Your assignment ->
Output only the lines below that start at the line containing "order of blocks." and end at the line containing "is an estimate.", with both ends kept.

Records from a collection ->
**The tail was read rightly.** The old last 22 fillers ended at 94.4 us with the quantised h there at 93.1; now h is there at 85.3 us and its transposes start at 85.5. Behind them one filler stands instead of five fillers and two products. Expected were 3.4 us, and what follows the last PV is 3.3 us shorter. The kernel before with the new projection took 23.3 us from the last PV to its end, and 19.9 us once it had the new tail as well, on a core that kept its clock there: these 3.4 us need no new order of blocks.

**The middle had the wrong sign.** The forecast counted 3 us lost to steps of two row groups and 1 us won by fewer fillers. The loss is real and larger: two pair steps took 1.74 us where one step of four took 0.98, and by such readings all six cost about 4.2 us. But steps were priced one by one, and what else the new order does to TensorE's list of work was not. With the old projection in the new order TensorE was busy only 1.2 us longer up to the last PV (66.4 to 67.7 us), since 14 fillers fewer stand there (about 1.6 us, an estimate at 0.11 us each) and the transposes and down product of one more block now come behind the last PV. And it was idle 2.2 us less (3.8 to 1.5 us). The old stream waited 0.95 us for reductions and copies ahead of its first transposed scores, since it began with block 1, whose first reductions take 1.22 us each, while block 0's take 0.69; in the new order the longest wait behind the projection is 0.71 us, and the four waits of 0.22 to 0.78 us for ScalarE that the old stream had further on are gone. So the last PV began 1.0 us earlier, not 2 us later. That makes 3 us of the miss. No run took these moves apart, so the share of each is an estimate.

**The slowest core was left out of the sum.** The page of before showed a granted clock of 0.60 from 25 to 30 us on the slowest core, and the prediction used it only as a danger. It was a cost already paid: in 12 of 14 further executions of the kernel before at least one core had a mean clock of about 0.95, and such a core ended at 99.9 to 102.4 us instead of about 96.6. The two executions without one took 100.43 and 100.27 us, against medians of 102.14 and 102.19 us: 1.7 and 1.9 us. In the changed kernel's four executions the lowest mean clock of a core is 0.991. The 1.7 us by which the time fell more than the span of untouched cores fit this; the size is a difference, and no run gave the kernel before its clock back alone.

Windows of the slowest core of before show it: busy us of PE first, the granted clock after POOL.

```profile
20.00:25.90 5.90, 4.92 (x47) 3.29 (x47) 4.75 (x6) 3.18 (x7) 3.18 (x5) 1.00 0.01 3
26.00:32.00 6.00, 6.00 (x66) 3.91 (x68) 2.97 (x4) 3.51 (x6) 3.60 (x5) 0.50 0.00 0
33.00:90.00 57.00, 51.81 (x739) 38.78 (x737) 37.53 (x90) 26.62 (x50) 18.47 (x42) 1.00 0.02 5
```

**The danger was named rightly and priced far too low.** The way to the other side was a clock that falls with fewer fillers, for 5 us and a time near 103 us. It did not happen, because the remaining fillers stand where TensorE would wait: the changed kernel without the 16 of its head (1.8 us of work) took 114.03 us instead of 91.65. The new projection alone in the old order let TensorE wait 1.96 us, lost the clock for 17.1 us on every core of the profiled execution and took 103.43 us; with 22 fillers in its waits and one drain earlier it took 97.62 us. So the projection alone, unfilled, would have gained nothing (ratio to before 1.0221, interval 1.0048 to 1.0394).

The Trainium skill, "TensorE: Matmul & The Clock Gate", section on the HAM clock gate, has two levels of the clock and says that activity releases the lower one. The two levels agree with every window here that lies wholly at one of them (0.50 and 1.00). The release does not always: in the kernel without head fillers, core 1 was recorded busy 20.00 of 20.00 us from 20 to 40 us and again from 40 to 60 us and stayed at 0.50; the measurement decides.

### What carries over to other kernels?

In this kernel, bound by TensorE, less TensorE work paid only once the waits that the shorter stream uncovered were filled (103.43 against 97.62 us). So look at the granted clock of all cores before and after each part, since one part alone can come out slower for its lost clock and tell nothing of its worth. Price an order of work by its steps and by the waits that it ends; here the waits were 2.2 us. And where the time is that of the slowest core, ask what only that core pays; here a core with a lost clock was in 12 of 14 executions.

---

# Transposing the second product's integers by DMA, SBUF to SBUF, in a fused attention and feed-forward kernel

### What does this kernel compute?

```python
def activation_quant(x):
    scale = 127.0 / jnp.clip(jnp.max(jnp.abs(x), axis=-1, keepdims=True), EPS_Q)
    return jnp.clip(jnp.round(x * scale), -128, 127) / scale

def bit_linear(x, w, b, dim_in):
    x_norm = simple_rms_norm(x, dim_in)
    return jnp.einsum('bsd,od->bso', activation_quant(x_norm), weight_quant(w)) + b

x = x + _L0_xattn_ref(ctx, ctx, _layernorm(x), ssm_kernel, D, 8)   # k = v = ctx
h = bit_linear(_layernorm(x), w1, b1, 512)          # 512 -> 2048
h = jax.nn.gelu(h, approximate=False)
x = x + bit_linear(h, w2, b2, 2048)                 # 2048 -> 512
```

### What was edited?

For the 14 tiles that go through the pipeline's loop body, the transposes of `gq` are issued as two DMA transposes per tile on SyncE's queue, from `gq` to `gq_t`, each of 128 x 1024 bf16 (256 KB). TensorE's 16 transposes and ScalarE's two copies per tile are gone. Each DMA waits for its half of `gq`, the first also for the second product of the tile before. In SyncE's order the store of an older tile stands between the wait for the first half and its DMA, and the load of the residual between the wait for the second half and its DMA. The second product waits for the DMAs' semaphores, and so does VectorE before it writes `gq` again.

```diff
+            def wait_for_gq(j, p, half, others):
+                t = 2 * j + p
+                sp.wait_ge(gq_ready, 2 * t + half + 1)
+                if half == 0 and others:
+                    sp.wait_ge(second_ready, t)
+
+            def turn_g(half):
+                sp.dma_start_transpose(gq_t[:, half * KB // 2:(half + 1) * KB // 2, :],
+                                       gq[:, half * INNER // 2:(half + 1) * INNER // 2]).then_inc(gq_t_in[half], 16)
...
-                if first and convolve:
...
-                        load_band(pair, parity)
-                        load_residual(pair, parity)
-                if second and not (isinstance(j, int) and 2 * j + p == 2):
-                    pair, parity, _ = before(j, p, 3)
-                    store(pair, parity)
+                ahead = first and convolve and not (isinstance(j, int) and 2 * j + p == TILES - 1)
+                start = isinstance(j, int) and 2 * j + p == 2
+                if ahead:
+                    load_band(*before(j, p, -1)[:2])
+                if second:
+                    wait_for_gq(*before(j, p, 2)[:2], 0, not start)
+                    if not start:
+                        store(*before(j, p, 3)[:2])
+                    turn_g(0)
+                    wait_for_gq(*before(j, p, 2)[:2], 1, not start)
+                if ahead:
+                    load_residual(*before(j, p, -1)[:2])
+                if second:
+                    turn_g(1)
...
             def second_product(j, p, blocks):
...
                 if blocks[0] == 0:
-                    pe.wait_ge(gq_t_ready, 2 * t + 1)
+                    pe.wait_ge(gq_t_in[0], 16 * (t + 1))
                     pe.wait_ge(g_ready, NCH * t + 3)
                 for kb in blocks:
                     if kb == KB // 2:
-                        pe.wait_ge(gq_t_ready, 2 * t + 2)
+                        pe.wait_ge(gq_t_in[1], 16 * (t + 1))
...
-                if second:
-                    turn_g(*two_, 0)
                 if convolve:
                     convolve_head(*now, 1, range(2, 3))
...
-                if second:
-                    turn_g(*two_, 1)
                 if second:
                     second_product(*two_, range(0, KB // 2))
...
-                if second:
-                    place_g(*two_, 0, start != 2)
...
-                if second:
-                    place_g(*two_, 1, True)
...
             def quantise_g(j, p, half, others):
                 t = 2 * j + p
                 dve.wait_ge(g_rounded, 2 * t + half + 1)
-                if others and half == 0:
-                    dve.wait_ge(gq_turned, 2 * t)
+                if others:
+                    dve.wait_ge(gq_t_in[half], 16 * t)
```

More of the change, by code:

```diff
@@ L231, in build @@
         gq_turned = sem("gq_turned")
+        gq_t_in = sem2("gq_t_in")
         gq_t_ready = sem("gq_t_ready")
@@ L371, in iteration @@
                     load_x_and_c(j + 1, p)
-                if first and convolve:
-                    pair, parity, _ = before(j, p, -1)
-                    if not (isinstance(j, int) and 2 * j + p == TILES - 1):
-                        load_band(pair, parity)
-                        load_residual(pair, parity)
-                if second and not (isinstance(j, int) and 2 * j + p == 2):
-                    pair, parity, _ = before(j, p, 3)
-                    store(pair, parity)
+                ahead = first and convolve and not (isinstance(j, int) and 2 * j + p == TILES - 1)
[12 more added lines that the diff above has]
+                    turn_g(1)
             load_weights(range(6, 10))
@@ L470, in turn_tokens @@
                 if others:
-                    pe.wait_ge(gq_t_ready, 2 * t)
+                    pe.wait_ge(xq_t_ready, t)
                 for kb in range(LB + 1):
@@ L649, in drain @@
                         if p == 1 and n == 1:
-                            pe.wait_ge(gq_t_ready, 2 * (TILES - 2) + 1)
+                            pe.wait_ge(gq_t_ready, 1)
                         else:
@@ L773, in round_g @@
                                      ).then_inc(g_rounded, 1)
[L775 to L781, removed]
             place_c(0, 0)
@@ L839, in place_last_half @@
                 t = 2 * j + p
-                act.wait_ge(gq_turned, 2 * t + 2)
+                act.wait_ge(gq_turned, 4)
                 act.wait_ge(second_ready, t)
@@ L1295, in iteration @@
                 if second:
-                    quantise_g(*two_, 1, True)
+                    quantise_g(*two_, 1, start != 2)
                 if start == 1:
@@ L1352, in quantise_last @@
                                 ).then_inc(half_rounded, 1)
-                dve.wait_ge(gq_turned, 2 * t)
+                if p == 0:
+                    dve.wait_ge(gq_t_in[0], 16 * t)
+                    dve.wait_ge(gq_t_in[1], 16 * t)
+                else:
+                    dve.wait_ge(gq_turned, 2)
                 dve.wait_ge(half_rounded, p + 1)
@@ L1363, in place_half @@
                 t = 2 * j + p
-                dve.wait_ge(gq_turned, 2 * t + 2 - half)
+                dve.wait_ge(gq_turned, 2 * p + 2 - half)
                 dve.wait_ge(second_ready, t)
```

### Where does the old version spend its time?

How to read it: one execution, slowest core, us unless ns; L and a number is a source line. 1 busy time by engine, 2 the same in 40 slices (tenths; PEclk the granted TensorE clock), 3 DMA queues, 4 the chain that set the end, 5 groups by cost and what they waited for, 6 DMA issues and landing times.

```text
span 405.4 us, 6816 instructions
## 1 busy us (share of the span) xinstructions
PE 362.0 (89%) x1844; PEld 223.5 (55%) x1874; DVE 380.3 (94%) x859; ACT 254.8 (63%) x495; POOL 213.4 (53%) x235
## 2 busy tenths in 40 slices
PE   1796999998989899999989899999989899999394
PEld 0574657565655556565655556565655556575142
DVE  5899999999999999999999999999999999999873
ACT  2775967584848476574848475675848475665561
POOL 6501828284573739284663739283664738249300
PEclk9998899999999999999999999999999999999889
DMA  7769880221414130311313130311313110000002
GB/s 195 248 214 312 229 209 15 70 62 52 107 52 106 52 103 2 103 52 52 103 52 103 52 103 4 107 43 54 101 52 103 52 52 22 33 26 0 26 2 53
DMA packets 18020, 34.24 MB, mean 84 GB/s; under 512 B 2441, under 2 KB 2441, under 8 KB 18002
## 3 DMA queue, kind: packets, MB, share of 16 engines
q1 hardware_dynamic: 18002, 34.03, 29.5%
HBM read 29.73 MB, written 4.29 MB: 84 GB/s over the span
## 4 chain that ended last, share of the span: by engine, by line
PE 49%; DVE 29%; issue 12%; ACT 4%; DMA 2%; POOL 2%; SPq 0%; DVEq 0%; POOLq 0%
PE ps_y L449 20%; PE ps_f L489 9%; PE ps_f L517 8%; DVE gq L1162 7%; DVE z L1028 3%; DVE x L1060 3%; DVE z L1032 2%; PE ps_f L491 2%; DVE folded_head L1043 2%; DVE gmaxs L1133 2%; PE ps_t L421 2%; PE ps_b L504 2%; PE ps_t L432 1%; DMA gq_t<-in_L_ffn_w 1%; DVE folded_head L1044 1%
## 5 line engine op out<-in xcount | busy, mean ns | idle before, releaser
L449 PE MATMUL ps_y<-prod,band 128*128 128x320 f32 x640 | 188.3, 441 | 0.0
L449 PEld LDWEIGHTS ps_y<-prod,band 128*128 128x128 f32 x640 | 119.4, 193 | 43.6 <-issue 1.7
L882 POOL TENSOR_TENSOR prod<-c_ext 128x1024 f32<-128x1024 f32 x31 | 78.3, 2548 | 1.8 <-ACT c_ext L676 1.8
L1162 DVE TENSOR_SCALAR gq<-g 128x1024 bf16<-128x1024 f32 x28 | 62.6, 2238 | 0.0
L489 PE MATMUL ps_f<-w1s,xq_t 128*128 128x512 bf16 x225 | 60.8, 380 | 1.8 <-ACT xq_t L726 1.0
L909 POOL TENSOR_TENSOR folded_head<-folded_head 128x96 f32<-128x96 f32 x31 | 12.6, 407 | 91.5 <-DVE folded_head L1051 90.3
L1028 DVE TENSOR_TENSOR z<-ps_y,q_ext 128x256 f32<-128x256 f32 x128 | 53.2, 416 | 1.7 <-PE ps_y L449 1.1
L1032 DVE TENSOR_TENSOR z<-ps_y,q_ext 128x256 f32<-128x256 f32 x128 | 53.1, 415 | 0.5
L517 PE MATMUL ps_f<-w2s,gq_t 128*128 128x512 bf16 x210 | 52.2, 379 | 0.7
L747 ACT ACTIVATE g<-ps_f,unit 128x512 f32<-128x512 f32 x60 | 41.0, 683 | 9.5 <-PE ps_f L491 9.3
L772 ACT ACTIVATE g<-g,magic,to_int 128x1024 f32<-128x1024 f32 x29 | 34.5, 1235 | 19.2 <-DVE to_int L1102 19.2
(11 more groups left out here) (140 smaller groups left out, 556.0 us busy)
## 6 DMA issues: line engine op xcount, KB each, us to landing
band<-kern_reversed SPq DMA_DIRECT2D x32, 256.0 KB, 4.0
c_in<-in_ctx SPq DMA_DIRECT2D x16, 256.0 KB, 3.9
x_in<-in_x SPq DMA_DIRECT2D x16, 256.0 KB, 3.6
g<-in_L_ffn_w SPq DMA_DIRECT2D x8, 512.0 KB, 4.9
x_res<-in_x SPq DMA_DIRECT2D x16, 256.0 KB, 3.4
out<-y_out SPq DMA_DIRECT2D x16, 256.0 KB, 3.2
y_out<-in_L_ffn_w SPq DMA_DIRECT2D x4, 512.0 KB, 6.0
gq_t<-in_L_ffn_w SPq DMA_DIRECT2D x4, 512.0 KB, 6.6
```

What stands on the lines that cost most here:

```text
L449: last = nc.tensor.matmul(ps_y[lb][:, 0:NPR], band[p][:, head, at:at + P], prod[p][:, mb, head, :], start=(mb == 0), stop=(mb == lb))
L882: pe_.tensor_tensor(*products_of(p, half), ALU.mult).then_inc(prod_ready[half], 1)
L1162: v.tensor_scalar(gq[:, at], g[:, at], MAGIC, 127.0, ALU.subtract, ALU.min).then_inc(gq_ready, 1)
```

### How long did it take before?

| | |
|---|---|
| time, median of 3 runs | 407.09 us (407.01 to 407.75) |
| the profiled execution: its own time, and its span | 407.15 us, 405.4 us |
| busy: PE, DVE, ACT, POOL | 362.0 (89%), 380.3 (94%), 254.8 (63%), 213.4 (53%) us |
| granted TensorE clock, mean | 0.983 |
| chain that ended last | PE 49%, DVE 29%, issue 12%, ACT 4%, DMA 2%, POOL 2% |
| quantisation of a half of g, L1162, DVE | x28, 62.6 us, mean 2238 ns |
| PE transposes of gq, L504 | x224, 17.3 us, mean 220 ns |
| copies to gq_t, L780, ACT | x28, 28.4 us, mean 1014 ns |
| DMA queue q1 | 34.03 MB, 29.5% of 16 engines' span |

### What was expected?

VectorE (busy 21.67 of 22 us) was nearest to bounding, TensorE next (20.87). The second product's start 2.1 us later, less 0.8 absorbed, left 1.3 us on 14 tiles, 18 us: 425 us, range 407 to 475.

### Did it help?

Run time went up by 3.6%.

Answer space ->
**The tail was read rightly.** The old last 22 fillers ended at 94.4 us with the quantised h there at 93.1; now h is there at 85.3 us and its transposes start at 85.5. Behind them one filler stands instead of five fillers and two products. Expected were 3.4 us, and what follows the last PV is 3.3 us shorter. The kernel before with the new projection took 23.3 us from the last PV to its end, and 19.9 us once it had the new tail as well, on a core that kept its clock there: these 3.4 us need no new order of blocks.

**The middle had the wrong sign.** The forecast counted 3 us lost to steps of two row groups and 1 us won by fewer fillers. The loss is real and larger: two pair steps took 1.74 us where one step of four took 0.98, and by such readings all six cost about 4.2 us. But steps were priced one by one, and what else the new order does to TensorE's list of work was not. With the old projection in the new order TensorE was busy only 1.2 us longer up to the last PV (66.4 to 67.7 us), since 14 fillers fewer stand there (about 1.6 us, an estimate at 0.11 us each) and the transposes and down product of one more block now come behind the last PV. And it was idle 2.2 us less (3.8 to 1.5 us). The old stream waited 0.95 us for reductions and copies ahead of its first transposed scores, since it began with block 1, whose first reductions take 1.22 us each, while block 0's take 0.69; in the new order the longest wait behind the projection is 0.71 us, and the four waits of 0.22 to 0.78 us for ScalarE that the old stream had further on are gone. So the last PV began 1.0 us earlier, not 2 us later. That makes 3 us of the miss. No run took these moves apart, so the share of each is an estimate.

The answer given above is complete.